Limitations & Future Work

  • Domain Gap: Discrepancies exist between virtual environments and real home layouts (e.g., Milan has more rooms); no layout matching is performed.
  • Single-Resident Assumption: Only single-occupant scenarios are simulated; multi-resident interaction activities cannot be handled.
  • Incomplete Activity Coverage: Free-form LLM generation may omit certain common activities (e.g., Watch_TV, Enter_Home), requiring more targeted prompting.
  • Single LLM Choice: Only GPT-4o-mini is tested; the impact of other LLMs on generation quality is unexplored.
  • Limited Sensor Types: Only three sensor types are implemented (motion, door, appliance activation); temperature, humidity, and light sensors are not covered.
  • Single Evaluation Framework: Only TDOST is used as the downstream evaluation framework; generalization to other HAR models is not validated.
  • Action Conversion Success Rate: After the five-step cleaning pipeline, approximately 87% of LLM-generated actions can be successfully converted to simulator commands; the remainder are regenerated by the LLM or discarded.
  • Generative Agents (Park et al., 2023): Also uses LLMs to drive virtual agent behavior, but focuses on narrative and social interaction without producing structured sensor data. AgentSense redirects this paradigm toward the concrete downstream task of HAR data generation.
  • IMUTube / IMUGPT (Kwon et al., 2020; Leng et al., 2024): Generate wearable IMU data from video/text, but the methodology does not transfer to ambient sensors due to different spatial and triggering mechanisms. AgentSense fills the gap in synthetic data for ambient sensors.
  • Yonekura et al. (2024): Uses LLMs to generate smart home schedules but does not produce sensor data.

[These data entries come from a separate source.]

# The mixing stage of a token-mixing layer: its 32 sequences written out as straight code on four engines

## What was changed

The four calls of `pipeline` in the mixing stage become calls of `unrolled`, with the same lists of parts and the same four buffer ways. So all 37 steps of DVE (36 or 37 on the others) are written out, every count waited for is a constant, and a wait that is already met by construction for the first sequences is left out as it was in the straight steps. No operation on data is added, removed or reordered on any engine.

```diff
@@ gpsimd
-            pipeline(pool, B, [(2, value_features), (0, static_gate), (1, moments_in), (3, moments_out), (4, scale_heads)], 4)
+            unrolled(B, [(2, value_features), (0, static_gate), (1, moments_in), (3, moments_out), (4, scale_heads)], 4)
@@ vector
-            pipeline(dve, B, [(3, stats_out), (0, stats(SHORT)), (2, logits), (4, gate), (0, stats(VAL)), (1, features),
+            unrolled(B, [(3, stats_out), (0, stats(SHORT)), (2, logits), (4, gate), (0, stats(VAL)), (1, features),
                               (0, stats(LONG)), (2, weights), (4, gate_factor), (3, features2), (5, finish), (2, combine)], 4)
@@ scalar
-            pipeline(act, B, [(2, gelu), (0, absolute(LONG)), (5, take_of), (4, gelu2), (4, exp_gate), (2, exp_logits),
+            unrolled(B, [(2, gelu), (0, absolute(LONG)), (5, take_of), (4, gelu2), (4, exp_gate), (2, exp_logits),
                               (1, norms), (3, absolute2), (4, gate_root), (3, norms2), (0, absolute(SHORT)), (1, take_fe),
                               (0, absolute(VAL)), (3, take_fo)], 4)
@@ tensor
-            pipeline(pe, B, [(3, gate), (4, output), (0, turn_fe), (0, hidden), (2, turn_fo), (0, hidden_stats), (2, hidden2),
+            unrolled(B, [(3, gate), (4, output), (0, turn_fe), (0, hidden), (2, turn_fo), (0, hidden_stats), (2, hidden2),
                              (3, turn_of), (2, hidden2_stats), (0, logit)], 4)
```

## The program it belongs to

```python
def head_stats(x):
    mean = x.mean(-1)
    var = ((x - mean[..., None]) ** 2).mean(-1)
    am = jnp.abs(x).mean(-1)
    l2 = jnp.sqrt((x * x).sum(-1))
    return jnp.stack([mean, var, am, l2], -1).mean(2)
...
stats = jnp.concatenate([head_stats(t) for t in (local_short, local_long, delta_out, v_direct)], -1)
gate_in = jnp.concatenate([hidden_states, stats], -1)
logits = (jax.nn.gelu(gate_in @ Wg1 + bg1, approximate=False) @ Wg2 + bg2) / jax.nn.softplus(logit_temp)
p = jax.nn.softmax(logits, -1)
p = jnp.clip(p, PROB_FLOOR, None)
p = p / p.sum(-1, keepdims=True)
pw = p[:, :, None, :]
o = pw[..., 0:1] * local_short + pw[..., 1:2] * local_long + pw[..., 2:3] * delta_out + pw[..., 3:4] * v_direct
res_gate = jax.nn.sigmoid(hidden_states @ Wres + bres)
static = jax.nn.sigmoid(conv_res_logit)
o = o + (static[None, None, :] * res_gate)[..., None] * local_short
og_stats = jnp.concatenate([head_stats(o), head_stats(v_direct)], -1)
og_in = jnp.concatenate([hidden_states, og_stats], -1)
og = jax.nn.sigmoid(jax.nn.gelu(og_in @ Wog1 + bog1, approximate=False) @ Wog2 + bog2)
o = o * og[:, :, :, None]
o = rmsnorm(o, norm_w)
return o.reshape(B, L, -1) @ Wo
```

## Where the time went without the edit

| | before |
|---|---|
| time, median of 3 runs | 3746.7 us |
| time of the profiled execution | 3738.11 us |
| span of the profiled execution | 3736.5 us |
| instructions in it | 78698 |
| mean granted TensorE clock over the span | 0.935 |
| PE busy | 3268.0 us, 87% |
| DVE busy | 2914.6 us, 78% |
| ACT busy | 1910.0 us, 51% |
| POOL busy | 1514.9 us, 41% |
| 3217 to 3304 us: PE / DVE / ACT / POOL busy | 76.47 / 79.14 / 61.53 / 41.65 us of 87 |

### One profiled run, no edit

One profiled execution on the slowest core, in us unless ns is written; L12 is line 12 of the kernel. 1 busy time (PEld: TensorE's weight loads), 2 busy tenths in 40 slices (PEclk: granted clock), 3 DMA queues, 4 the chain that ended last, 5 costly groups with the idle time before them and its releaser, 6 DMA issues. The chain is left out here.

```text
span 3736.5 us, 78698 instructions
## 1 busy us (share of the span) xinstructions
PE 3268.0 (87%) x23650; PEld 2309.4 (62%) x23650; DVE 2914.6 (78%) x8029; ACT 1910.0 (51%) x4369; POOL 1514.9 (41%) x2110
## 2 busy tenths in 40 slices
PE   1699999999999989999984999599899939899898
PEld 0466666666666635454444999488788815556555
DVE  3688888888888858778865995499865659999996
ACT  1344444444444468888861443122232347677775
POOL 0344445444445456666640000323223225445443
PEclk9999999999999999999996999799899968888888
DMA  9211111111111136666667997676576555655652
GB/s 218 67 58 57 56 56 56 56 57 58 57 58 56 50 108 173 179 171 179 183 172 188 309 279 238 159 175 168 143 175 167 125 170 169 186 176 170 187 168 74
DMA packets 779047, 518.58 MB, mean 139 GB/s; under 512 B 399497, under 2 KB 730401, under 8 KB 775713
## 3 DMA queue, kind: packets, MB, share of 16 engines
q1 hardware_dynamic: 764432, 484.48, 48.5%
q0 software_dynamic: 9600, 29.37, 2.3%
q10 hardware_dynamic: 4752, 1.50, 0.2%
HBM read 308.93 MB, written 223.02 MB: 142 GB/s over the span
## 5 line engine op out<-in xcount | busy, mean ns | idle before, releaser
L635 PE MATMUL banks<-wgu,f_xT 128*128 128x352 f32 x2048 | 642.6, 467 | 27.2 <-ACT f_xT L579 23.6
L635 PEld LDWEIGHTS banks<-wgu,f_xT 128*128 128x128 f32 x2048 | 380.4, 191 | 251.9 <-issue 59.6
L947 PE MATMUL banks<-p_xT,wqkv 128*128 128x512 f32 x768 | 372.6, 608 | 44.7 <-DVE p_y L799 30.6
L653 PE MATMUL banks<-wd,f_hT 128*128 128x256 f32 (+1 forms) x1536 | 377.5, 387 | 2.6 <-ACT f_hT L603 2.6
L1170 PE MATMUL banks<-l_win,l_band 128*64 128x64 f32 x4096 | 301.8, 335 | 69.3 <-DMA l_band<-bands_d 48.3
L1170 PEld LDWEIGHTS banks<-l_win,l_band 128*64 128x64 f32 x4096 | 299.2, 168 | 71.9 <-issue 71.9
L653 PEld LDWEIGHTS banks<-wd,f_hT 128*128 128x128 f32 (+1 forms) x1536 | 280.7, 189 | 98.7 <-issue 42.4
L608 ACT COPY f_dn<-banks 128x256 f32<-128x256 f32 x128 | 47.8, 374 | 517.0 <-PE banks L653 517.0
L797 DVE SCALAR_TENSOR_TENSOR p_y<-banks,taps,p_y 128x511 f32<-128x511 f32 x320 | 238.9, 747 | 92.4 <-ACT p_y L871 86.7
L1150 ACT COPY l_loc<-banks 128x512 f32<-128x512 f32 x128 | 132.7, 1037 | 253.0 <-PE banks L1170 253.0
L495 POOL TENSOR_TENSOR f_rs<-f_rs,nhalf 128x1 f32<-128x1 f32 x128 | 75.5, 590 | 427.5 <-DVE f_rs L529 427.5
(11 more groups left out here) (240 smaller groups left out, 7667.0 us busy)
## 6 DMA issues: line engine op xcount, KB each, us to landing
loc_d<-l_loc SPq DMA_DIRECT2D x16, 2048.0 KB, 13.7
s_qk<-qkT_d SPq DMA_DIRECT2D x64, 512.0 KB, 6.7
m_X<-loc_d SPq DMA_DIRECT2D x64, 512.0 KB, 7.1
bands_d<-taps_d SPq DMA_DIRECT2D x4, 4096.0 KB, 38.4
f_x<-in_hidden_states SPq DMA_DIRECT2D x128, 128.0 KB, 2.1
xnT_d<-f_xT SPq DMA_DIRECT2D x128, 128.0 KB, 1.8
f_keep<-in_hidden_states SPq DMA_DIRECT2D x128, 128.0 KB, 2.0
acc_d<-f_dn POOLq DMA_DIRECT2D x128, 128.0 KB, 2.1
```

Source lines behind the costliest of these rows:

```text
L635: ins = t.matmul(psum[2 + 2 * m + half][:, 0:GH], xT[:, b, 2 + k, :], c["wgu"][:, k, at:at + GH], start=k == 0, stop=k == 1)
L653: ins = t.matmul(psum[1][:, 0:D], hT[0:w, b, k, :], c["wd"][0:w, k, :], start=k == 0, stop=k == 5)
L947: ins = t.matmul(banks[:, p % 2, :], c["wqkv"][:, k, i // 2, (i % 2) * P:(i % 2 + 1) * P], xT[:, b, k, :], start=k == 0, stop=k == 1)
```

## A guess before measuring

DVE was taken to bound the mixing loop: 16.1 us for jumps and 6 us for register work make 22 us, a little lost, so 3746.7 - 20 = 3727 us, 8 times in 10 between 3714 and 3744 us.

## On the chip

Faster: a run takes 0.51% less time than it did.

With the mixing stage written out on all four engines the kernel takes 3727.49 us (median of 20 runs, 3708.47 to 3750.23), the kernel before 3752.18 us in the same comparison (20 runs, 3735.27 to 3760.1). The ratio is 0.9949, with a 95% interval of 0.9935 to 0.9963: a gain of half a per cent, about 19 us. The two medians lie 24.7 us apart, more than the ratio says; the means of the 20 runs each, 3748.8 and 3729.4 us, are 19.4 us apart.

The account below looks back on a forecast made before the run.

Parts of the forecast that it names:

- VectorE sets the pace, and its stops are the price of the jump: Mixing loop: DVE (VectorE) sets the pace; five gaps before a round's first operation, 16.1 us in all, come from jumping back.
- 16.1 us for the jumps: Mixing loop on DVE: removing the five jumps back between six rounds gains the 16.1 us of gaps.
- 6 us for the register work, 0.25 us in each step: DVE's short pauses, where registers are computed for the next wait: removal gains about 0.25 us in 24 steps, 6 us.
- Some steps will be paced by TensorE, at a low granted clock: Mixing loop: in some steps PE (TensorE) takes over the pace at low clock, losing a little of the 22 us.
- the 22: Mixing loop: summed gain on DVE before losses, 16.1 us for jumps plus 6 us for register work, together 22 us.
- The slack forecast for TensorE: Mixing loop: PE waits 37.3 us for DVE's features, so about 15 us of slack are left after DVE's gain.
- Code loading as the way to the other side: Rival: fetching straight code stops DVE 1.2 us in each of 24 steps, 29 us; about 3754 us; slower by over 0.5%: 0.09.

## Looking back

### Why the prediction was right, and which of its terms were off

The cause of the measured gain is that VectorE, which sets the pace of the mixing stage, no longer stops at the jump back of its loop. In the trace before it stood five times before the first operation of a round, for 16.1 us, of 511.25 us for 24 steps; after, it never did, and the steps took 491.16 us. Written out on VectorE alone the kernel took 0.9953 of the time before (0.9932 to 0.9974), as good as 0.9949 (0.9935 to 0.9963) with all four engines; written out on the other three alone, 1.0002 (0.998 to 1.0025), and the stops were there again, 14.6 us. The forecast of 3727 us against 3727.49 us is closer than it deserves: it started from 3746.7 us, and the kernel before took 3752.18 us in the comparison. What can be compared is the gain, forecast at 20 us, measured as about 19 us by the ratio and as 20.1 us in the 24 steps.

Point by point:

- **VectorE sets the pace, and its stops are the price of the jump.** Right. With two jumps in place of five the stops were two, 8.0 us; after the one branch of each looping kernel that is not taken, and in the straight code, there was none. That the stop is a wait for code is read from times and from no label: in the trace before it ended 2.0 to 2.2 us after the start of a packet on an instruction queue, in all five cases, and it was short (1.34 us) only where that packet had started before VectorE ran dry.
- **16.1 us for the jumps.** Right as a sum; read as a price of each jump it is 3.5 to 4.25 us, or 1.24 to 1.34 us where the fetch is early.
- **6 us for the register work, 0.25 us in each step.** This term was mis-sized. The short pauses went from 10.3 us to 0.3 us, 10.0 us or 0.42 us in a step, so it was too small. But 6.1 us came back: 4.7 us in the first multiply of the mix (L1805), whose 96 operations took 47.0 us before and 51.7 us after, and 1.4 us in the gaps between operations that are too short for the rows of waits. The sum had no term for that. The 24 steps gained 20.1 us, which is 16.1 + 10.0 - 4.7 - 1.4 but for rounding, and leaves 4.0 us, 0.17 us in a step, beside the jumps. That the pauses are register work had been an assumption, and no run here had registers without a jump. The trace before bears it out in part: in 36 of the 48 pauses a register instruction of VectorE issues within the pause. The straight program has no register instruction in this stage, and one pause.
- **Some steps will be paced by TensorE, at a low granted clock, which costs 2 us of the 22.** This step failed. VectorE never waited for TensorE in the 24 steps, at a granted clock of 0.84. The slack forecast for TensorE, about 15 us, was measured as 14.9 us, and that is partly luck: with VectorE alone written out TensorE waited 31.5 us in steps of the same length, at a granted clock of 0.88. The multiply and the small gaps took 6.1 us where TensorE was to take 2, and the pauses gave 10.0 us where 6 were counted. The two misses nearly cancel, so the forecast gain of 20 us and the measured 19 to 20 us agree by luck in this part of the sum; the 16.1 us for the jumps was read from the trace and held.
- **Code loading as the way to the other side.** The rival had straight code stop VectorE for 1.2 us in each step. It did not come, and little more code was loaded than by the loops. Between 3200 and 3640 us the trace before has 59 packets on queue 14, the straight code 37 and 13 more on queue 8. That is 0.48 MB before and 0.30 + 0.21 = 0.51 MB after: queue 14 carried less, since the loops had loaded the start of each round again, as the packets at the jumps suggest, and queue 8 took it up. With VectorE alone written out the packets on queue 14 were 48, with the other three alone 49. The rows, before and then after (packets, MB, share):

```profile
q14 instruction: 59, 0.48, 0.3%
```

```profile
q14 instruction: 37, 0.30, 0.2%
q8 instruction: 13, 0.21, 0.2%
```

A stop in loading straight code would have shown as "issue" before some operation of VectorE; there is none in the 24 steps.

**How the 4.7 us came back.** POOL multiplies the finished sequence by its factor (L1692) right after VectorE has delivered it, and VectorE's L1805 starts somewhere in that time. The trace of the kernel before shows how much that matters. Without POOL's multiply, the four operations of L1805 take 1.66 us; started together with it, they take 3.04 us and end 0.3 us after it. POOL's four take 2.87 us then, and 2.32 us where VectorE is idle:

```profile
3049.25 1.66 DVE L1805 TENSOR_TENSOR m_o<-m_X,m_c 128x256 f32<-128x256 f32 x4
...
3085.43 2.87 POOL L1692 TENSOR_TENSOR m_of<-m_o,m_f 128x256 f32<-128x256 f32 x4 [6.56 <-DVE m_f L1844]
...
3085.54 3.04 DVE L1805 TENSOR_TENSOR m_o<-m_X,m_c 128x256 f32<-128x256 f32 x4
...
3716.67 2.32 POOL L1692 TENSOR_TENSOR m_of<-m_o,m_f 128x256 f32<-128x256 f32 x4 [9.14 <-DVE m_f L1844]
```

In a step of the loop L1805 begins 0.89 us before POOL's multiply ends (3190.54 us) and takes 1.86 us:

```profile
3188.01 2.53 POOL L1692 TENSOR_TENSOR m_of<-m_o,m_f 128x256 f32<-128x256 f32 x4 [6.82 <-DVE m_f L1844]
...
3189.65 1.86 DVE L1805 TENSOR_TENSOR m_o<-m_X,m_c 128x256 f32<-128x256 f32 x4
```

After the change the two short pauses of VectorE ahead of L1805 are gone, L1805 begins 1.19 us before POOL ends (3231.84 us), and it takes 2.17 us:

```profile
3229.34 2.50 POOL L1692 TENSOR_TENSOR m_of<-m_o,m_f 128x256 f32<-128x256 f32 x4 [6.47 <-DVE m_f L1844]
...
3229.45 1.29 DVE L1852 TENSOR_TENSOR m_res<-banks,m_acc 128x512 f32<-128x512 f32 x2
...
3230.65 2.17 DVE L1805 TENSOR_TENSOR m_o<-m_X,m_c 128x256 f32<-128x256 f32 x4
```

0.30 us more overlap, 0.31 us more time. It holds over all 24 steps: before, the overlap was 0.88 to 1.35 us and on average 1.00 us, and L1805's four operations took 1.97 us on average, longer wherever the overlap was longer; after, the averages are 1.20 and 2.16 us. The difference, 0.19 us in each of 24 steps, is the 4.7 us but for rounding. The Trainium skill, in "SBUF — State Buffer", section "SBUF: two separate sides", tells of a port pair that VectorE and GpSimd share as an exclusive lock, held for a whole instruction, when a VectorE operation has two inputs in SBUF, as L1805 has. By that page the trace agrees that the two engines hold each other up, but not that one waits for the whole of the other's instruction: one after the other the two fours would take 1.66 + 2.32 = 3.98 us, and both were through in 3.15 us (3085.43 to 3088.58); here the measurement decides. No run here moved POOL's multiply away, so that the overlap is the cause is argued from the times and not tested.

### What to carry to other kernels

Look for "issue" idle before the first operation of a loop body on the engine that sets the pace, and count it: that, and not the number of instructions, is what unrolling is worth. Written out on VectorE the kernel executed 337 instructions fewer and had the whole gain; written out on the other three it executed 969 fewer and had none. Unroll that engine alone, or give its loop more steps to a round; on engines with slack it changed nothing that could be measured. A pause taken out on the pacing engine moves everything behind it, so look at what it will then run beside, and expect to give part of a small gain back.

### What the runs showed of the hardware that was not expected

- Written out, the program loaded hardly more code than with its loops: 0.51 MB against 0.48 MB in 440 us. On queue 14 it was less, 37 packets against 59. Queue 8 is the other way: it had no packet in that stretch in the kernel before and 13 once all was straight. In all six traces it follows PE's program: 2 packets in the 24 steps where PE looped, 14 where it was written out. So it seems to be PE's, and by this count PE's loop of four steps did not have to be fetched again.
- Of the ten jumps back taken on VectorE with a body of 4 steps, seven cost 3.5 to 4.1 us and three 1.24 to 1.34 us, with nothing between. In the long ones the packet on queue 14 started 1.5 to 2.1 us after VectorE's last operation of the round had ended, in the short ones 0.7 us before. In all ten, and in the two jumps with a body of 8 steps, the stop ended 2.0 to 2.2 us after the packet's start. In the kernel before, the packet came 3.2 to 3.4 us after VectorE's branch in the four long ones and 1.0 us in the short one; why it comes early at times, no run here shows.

AgentSense extends this by completing the full pipeline from schedules to sensor signals.
  • Cross-Modal Synthetic Data Paradigm: The cross-modal transformation from text (LLM-generated personas and schedules) to time-series sensor data is transferable to other domains with scarce sensor data (e.g., industrial IoT, edge-case sensor simulation in autonomous driving).
  • LLM as Behavioral Prior: Leveraging LLMs' internalized knowledge of human behavior as a prior for synthetic data generation is a paradigm extensible to other tasks requiring human behavior modeling (e.g., crowd simulation, traffic flow prediction).
  • Simulator + LLM Synergy: LLMs handle high-level planning and diversity while the simulator ensures physical plausibility and sensor realism; this division of labor offers a reference model for embodied AI data generation.
  • Multimodal Extension Potential: The paper notes that future work may jointly generate Pose2IMU and Video2IMU data to construct multimodal synchronized datasets, which has potential connections to cross-view learning in video understanding.

Rating

  • Novelty: ⭐⭐⭐⭐ (LLM-driven simulation for ambient sensor data generation is a novel application, though individual modules rely on mature techniques)
  • Experimental Thoroughness: ⭐⭐⭐⭐ (5 real datasets + ablation studies, but only one downstream framework is used and direct evaluation of sensor data quality is absent)
  • Writing Quality: ⭐⭐⭐⭐ (Clear structure, complete appendix including all prompt templates, detailed method description)
  • Value: ⭐⭐⭐⭐ (Addresses a real pain point in the HAR field, strong low-resource performance, open-source code)

Additional Notes

  • The methodology and experimental design of this work offer useful reference for related fields.
  • Future work should validate the generalizability and scalability of the approach in more scenarios and at larger scales.
  • Integration with recent related work (e.g., intersections with RL/MCTS/multimodal methods) presents potential research value.
  • Deployment feasibility and computational efficiency should be assessed in light of practical application requirements.
  • The choice of datasets and evaluation metrics may affect the generalizability of conclusions; cross-validation on additional benchmarks is recommended.

Additional Notes

  • The methodology and experimental design of this work offer useful reference for related fields.
  • Future work should validate the generalizability and scalability of the approach in more scenarios and at larger scales.
  • Integration with recent related work (e.g., intersections with RL/MCTS/multimodal methods) presents potential research value.